National Penn’s financial services affiliates consist of National Penn Investors Trust Company; National Penn Capital Advisors, Inc.; Vantage Investment Advisors, LLC; Institutional Advisors LLC; National Penn Leasing Company; National Penn Insurance Services Group, Inc.; and Caruso Benefits Group, Inc.

National Penn Bancshares, Inc. common stock is traded on the Nasdaq Stock Market under the symbol “NPBC”. Please visit our Web site at www.nationalpennbancshares.com to see our regularly posted material information.

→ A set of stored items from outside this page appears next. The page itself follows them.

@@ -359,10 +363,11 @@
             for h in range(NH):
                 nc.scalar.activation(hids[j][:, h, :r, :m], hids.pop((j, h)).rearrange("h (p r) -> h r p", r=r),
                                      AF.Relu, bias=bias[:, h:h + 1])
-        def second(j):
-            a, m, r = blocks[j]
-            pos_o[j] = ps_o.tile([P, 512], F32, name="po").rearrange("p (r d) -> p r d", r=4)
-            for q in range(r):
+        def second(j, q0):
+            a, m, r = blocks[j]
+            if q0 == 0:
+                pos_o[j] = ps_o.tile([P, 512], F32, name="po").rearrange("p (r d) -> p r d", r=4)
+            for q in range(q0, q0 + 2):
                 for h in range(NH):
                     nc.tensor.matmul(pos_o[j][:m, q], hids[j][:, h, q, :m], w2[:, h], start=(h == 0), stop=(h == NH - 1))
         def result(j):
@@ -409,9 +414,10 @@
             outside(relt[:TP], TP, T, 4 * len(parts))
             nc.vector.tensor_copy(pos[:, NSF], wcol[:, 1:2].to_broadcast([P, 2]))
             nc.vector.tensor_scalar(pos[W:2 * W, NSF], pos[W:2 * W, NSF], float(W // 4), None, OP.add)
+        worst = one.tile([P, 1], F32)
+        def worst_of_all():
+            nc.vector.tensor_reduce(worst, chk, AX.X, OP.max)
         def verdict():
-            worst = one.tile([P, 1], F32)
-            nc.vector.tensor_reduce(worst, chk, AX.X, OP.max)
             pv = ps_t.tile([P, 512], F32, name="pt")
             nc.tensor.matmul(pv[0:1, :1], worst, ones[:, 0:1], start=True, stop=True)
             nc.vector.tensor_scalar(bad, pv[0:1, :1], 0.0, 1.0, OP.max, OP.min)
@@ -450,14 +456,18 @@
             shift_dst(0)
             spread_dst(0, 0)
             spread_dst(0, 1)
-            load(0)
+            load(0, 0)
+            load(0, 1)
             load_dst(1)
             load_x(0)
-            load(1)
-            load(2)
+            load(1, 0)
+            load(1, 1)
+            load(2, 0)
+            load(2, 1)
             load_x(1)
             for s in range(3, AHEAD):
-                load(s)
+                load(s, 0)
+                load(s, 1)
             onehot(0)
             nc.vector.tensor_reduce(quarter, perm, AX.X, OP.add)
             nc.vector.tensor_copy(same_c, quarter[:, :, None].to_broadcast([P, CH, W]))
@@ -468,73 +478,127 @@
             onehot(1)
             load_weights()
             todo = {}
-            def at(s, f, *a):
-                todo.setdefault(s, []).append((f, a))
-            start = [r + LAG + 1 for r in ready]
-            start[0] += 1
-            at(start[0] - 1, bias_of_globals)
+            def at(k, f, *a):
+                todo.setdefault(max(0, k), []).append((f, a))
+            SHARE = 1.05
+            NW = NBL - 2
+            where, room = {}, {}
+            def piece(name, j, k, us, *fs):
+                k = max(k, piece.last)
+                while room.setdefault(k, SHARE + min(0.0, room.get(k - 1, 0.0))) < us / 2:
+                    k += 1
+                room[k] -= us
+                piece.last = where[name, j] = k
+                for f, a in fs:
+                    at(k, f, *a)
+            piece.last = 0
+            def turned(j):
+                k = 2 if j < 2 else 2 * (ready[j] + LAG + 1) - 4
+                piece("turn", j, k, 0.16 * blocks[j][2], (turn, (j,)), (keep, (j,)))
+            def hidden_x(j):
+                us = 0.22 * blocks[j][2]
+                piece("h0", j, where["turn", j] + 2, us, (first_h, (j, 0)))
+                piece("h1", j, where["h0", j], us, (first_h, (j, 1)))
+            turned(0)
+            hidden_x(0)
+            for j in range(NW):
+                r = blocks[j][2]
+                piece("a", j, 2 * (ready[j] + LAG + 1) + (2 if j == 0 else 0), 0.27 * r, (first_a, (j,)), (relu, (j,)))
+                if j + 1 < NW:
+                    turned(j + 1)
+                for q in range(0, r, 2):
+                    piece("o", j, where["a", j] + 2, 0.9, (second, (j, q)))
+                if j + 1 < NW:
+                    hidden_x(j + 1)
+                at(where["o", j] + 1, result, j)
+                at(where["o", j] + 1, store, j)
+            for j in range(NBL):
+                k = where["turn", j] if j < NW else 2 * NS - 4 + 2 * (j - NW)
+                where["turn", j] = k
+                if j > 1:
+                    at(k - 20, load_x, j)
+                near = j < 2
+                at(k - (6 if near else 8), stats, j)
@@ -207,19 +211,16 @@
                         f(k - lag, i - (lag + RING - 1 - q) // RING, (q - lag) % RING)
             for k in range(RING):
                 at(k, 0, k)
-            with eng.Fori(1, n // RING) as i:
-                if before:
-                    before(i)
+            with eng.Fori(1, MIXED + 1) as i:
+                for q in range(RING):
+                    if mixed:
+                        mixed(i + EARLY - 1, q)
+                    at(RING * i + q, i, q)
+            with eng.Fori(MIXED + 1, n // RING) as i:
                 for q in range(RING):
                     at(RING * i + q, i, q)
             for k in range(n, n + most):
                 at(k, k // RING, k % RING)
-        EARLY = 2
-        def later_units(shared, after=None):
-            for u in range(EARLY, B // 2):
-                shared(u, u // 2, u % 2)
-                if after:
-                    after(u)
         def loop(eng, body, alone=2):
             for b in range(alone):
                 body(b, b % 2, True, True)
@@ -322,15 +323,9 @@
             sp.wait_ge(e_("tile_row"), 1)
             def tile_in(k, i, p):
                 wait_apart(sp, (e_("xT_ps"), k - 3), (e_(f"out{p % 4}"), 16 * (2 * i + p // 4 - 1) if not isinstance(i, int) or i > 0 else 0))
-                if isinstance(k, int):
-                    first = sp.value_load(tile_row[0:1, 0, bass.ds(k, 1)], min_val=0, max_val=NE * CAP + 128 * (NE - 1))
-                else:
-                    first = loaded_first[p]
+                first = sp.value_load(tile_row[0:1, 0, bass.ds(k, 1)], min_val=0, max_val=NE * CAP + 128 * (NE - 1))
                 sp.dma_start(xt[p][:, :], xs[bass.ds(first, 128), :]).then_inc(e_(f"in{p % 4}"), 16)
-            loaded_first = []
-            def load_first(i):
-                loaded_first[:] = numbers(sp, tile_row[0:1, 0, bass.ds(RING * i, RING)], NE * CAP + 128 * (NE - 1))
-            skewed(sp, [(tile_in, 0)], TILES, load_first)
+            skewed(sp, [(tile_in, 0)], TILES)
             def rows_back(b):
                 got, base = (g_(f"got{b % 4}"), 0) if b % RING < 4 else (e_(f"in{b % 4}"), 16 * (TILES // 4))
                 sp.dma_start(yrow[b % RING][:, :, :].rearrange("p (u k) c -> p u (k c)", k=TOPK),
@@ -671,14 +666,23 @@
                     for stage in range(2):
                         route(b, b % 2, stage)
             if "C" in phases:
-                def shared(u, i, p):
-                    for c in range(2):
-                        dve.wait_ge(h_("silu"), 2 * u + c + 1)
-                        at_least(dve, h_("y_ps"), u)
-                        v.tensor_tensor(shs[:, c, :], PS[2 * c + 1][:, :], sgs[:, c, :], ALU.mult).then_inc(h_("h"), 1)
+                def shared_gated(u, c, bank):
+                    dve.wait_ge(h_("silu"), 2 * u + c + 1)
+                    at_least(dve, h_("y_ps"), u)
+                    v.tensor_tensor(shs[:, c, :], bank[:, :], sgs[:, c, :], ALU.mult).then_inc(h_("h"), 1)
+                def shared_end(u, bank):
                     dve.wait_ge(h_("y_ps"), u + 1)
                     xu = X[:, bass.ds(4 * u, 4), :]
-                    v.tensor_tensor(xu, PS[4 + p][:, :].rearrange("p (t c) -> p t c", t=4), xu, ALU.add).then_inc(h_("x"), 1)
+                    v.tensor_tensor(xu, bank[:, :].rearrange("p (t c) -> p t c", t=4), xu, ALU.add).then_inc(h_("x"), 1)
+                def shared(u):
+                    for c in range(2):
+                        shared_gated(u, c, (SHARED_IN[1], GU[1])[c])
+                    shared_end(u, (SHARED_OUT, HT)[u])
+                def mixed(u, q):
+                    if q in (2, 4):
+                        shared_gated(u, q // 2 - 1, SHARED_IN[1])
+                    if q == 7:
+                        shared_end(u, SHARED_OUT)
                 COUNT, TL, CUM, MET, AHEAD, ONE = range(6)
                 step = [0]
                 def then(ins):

Cautionary Statement Regarding Forward-Looking Information:

This release contains forward-looking information about National Penn Bancshares, Inc. that is intended to be covered by the safe harbor for forward-looking statements provided by the Private Securities Litigation Reform Act of 1995. Forward-looking statements are statements that are not historical facts. These statements can be identified by the use of forward-looking terminology such as “believe,” “expect,” “may,” “will,” “should,’’ “project,” “plan,’’ “goal,” “potential,” “seek,” “intend,’’ or “anticipate’’ or the negative thereof or comparable terminology, and include discussions of strategy, financial projections, guidance and estimates(including their underlying assumptions), statements regarding plans, objectives, expectations or consequences of announced transactions, and statements about the future performance, operations, products and services of National Penn and its subsidiaries. National Penn cautions readers not to place undue reliance on these statements.
 
 
 
 

 

 
National Penn’s business and operations are subject to a variety of risks, uncertainties and other factors. Consequently, actual results and experience may materially differ from those contained in any forward-looking statements. Such risks, uncertainties and other factors that could cause actual results and experience to differ from those projected include, but are not limited to, the following: National Penn’s obligations under the U.S. Treasury’s TARP Capital Purchase Program; its ability to raise additional capital, to identify qualified consumers, businesses and growth opportunities; the ineffectiveness of National Penn’s business strategy due to changes in current or future market conditions; the effects of competition, and of changes in laws and regulations on competition, including industry consolidation and development of competing financial products and services; interest rate movements; the performance of National Penn’s investment portfolio; disruption from announced transactions, and resulting difficulties in maintaining relationships with customers and employees; challenges in establishing and maintaining operations in new markets; and changes in consumer and business confidence.  The foregoing review of important factors should be read in conjunction with the risk factors and other cautionary statements included in National Penn’s Annual Report on Form 10-K for the fiscal year ended December 31, 2008, as well as in National Penn’s Quarterly Reports on Form 10-Q and other documents filed by National Penn with the SEC after the date thereof. National Penn makes no commitment to revise or update any forward-looking statements in order to reflect events or circumstances occurring or existing after the date any forward-looking statement is made.